— Your instructions —
Using the listing below, retype exactly the lines starting at the one with "Parts of the" and ending at the one with "- That costs", and include both.
=== Begin Enclosure ===
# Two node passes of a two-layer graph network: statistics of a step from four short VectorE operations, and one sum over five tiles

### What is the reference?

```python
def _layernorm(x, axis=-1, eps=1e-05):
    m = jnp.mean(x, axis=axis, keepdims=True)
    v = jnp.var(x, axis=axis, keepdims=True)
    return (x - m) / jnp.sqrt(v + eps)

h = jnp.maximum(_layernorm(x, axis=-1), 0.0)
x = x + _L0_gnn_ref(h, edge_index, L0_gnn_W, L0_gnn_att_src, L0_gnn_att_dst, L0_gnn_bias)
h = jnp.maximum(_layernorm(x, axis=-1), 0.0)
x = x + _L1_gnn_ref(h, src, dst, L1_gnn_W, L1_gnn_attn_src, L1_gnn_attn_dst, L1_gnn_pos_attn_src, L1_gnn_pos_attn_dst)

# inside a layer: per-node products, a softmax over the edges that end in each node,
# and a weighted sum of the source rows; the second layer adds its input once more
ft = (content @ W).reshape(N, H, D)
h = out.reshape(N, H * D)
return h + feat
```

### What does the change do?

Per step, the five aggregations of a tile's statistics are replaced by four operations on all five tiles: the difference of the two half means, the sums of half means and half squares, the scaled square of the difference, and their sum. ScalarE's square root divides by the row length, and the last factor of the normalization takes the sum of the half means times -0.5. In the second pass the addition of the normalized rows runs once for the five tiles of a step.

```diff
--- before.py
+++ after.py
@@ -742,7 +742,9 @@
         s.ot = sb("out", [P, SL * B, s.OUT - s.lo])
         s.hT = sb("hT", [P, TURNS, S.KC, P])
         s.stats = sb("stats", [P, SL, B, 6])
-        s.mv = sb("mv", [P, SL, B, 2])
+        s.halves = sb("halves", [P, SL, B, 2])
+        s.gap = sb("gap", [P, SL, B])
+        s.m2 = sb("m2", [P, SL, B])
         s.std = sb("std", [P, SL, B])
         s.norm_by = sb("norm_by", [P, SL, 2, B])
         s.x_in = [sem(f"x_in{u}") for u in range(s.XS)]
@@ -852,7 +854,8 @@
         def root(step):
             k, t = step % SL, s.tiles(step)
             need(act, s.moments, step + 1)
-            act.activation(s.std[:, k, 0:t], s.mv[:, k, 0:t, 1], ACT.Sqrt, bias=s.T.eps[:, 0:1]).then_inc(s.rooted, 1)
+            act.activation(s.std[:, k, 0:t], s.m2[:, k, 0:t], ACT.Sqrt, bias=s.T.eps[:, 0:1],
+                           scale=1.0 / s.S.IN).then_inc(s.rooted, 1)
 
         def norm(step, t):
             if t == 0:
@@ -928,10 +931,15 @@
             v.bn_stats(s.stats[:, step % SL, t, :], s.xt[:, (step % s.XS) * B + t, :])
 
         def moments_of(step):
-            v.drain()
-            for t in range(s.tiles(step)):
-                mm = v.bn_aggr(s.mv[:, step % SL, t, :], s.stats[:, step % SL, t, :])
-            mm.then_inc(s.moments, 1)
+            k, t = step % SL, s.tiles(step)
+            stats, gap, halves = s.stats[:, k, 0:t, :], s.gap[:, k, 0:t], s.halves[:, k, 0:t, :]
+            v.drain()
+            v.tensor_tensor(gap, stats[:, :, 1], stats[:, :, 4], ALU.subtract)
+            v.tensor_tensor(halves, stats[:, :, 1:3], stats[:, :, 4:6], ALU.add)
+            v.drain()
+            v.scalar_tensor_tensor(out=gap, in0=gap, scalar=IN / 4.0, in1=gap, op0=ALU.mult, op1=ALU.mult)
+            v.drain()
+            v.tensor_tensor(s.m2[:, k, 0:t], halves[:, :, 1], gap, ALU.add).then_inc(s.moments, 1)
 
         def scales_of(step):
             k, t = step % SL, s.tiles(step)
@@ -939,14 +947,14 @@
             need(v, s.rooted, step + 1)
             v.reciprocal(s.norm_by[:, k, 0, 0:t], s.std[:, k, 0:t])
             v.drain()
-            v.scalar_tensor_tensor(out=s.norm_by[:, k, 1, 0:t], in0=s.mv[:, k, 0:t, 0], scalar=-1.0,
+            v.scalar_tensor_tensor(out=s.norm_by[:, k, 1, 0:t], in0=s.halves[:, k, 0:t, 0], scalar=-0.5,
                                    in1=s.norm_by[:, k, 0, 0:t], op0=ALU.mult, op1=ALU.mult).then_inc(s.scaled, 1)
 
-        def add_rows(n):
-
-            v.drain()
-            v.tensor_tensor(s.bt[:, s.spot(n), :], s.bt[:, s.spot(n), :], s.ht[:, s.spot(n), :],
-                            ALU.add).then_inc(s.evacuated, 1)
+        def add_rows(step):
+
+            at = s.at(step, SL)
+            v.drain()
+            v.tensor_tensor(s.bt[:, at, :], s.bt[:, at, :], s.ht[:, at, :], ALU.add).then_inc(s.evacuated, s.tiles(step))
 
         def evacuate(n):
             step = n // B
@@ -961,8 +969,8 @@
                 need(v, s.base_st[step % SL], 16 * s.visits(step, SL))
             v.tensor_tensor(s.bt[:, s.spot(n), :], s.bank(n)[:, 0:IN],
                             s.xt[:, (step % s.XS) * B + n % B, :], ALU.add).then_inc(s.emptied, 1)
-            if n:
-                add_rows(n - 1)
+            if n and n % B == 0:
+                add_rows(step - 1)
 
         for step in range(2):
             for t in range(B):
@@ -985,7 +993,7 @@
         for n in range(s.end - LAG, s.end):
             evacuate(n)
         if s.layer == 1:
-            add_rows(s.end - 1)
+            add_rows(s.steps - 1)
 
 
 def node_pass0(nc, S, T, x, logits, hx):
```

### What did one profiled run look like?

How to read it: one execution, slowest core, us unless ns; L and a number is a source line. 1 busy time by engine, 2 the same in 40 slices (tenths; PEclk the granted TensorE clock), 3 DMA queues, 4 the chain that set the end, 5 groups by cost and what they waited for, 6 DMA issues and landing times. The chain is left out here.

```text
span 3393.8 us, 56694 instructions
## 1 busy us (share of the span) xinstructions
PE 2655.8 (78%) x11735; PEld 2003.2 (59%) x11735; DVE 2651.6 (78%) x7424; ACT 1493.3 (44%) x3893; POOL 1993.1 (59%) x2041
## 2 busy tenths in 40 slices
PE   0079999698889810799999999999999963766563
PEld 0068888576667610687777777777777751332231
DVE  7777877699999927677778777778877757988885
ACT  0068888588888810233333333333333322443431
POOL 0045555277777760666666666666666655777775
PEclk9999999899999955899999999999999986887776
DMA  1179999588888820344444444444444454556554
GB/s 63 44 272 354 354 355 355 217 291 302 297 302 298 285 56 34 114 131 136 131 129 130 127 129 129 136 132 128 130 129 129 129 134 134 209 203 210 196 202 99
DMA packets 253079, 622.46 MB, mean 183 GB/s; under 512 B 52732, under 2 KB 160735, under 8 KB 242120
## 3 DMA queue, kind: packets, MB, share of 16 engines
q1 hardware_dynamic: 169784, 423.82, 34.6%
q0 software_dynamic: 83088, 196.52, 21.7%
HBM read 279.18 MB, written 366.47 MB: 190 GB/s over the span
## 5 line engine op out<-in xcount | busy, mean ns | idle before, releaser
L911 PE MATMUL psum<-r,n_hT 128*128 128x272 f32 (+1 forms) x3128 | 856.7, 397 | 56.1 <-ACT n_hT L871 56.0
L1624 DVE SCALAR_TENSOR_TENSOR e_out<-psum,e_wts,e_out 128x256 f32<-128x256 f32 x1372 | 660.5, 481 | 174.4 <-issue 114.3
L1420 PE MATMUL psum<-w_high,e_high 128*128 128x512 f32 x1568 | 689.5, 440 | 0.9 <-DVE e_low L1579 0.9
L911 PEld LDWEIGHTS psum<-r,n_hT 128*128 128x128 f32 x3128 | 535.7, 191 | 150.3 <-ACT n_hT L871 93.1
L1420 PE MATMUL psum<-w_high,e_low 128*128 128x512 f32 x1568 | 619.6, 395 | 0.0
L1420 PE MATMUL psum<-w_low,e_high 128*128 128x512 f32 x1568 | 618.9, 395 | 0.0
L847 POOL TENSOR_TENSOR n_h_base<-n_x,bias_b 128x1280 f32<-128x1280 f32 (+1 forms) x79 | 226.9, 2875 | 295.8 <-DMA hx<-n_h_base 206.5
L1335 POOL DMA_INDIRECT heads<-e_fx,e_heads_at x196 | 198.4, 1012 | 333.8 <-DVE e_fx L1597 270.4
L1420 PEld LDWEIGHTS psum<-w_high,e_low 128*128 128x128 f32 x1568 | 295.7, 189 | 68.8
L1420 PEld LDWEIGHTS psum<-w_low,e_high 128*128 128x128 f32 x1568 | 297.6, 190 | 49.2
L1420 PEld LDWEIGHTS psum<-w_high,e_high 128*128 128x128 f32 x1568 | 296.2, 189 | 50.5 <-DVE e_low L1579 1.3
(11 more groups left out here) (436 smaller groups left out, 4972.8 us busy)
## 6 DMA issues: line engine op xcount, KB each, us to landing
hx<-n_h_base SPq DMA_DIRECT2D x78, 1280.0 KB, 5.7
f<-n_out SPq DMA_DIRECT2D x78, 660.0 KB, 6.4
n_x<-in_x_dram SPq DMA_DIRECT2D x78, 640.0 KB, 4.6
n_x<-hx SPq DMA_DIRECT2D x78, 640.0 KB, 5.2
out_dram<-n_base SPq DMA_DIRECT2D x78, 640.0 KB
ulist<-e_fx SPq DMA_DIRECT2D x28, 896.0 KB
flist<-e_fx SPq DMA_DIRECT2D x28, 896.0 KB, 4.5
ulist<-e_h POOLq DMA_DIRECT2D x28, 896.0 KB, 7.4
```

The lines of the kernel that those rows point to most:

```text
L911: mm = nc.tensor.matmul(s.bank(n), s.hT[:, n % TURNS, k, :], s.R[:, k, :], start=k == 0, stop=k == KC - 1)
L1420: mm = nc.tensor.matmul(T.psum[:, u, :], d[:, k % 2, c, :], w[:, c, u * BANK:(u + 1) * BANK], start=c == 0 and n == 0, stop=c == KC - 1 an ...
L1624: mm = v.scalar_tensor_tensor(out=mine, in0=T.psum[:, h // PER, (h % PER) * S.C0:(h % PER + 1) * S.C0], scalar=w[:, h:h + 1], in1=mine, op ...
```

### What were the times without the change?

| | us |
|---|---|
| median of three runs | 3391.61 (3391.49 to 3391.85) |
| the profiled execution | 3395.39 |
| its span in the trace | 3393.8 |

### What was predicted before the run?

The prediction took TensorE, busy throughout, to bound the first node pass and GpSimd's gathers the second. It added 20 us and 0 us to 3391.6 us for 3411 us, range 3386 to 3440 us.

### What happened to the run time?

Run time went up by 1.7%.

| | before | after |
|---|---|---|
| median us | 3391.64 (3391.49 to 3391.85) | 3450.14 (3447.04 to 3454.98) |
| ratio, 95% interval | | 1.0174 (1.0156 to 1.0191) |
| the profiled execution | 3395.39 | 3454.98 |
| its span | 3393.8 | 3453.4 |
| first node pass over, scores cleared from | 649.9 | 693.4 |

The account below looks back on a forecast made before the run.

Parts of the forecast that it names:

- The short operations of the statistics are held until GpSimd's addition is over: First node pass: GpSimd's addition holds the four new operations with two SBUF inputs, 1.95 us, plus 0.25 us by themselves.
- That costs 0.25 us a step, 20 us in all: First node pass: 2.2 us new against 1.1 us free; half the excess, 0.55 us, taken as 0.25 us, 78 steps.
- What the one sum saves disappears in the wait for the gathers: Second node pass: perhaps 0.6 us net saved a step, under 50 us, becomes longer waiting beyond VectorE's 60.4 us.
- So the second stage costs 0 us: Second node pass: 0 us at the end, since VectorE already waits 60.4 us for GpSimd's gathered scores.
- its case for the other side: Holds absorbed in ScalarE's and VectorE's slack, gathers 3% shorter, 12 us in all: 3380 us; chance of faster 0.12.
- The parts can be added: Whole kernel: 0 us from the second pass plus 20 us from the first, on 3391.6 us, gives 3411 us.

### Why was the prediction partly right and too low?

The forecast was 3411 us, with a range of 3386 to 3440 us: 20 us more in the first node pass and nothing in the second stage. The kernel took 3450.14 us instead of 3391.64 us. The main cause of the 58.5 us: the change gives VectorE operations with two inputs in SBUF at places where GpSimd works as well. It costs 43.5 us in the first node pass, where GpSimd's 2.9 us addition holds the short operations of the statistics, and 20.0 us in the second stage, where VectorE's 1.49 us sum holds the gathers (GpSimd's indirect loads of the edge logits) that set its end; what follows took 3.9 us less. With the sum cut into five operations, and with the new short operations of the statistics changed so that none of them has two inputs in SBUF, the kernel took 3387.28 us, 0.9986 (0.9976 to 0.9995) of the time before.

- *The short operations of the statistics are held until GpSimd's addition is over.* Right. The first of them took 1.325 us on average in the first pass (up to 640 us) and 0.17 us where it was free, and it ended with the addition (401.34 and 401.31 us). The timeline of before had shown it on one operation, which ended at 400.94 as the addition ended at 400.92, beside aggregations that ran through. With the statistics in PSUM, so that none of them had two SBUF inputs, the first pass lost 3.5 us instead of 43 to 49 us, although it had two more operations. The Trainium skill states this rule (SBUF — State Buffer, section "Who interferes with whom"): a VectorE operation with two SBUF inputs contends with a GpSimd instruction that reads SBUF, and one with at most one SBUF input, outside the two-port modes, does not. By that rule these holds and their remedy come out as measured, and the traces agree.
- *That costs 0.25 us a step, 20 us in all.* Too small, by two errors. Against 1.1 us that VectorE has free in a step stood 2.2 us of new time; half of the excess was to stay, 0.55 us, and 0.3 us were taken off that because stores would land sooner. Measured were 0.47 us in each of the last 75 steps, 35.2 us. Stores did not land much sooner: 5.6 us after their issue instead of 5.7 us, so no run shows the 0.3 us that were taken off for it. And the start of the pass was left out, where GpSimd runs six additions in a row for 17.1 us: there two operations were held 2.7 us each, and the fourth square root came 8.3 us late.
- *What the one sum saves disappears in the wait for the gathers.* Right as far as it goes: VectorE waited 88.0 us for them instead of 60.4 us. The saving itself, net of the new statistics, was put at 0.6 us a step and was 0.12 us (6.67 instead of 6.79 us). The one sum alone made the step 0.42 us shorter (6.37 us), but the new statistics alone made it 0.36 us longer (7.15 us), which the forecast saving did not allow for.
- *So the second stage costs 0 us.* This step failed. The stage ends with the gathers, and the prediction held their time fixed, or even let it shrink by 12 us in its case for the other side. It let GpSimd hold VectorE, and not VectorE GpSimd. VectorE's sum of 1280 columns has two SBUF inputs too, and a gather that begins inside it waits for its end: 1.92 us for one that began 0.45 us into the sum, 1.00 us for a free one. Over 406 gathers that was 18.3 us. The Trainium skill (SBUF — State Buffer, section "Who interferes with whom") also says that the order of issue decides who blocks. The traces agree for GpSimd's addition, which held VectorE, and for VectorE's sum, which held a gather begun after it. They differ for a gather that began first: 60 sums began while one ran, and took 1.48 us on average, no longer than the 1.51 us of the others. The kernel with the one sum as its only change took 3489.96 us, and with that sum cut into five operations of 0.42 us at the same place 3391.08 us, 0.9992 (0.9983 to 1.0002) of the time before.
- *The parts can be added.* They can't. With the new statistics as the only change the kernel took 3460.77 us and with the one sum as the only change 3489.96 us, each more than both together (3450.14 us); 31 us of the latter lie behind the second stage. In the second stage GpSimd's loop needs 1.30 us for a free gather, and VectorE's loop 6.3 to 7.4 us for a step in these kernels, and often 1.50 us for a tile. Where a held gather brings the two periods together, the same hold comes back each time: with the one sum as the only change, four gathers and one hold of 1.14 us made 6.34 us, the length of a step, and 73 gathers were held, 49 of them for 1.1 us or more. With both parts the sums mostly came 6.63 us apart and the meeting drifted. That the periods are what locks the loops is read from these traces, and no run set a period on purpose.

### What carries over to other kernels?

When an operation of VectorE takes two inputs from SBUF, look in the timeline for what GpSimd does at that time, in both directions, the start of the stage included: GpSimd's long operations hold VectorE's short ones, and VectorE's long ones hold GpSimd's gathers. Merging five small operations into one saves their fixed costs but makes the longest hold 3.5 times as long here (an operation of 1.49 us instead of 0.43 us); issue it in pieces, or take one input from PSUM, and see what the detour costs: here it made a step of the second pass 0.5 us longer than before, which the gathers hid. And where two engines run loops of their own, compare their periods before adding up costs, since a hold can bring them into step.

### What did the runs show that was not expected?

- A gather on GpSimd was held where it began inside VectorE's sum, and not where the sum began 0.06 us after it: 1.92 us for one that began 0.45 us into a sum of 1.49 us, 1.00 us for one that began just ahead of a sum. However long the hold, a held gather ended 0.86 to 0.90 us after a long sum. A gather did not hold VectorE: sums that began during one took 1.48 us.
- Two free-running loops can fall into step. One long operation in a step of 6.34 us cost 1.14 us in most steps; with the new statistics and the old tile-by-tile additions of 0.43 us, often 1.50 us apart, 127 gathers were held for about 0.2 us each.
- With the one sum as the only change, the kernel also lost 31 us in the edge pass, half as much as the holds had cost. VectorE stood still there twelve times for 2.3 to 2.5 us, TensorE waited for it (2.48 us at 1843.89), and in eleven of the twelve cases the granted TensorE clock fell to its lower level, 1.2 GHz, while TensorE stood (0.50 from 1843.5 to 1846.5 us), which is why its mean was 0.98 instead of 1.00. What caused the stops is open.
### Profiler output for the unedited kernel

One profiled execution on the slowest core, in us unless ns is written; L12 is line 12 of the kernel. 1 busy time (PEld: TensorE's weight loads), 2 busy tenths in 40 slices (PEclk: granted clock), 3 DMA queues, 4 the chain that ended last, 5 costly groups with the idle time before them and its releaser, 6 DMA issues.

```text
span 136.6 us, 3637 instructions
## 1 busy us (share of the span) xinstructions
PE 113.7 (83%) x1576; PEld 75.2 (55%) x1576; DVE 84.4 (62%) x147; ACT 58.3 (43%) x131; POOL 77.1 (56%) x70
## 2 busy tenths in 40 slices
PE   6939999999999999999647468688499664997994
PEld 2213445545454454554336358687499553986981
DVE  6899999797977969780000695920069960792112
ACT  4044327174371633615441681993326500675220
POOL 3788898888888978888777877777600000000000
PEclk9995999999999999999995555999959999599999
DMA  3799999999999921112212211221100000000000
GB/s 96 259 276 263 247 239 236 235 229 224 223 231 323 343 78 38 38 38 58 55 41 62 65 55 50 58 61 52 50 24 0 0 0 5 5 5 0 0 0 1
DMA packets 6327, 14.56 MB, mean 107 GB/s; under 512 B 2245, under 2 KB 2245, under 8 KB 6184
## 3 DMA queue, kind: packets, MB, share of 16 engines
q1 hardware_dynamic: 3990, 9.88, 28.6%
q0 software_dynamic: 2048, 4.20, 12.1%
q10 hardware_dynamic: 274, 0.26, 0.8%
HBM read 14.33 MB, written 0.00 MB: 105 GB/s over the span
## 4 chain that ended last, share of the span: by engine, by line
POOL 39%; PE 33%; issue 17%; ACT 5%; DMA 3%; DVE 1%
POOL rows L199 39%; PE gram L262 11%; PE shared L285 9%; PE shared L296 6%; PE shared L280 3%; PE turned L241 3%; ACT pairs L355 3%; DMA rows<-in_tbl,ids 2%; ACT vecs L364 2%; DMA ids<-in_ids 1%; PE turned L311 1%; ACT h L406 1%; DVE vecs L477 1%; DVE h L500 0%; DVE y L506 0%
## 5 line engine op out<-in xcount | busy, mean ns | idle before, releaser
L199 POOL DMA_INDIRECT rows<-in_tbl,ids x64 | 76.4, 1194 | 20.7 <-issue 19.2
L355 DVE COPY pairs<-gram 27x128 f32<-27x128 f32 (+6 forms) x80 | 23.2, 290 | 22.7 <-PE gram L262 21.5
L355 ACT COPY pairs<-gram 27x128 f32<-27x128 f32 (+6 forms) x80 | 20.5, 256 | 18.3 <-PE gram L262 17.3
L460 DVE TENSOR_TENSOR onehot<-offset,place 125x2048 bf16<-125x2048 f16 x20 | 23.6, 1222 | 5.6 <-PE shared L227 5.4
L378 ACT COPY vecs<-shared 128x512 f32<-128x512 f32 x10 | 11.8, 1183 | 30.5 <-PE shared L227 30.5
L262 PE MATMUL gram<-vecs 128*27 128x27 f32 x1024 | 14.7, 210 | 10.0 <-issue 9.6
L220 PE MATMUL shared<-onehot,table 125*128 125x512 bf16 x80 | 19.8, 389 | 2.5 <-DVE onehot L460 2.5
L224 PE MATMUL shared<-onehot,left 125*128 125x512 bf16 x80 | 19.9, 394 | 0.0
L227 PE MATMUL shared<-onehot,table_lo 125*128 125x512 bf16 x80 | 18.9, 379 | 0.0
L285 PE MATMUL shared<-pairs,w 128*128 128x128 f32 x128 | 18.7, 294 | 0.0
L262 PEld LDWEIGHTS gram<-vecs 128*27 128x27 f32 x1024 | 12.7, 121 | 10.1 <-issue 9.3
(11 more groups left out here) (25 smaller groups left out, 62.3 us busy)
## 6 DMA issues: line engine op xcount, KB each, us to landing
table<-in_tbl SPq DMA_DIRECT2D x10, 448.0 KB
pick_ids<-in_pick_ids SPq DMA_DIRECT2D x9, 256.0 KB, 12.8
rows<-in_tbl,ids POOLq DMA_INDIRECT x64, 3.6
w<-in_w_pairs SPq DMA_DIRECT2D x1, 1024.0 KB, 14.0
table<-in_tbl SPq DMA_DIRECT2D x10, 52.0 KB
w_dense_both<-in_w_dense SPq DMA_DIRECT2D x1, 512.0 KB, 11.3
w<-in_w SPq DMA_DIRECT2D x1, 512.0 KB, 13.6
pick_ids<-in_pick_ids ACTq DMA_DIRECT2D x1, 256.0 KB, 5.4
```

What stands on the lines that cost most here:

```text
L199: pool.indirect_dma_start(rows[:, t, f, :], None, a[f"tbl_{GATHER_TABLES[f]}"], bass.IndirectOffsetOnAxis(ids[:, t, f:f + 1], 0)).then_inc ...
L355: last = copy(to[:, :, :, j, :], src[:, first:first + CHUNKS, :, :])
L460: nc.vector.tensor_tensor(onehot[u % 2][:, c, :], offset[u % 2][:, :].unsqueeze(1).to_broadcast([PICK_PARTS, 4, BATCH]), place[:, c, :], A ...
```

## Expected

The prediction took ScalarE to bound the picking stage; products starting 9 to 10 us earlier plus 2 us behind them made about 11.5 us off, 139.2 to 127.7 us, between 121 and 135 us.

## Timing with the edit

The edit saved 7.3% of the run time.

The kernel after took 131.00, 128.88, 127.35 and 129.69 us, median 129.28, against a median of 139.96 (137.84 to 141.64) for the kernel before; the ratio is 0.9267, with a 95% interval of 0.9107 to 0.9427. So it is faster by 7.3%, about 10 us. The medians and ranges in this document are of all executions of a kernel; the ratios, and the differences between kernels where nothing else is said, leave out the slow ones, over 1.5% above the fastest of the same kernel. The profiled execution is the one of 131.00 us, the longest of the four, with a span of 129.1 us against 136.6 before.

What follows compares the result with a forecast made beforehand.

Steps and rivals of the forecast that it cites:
=== End Enclosure ===
— Answer area —
Parts of the forecast that it names:

- The short operations of the statistics are held until GpSimd's addition is over: First node pass: GpSimd's addition holds the four new operations with two SBUF inputs, 1.95 us, plus 0.25 us by themselves.
- That costs 0.25 us a step, 20 us in all: First node pass: 2.2 us new against 1.1 us free; half the excess, 0.55 us, taken as 0.25 us, 78 steps.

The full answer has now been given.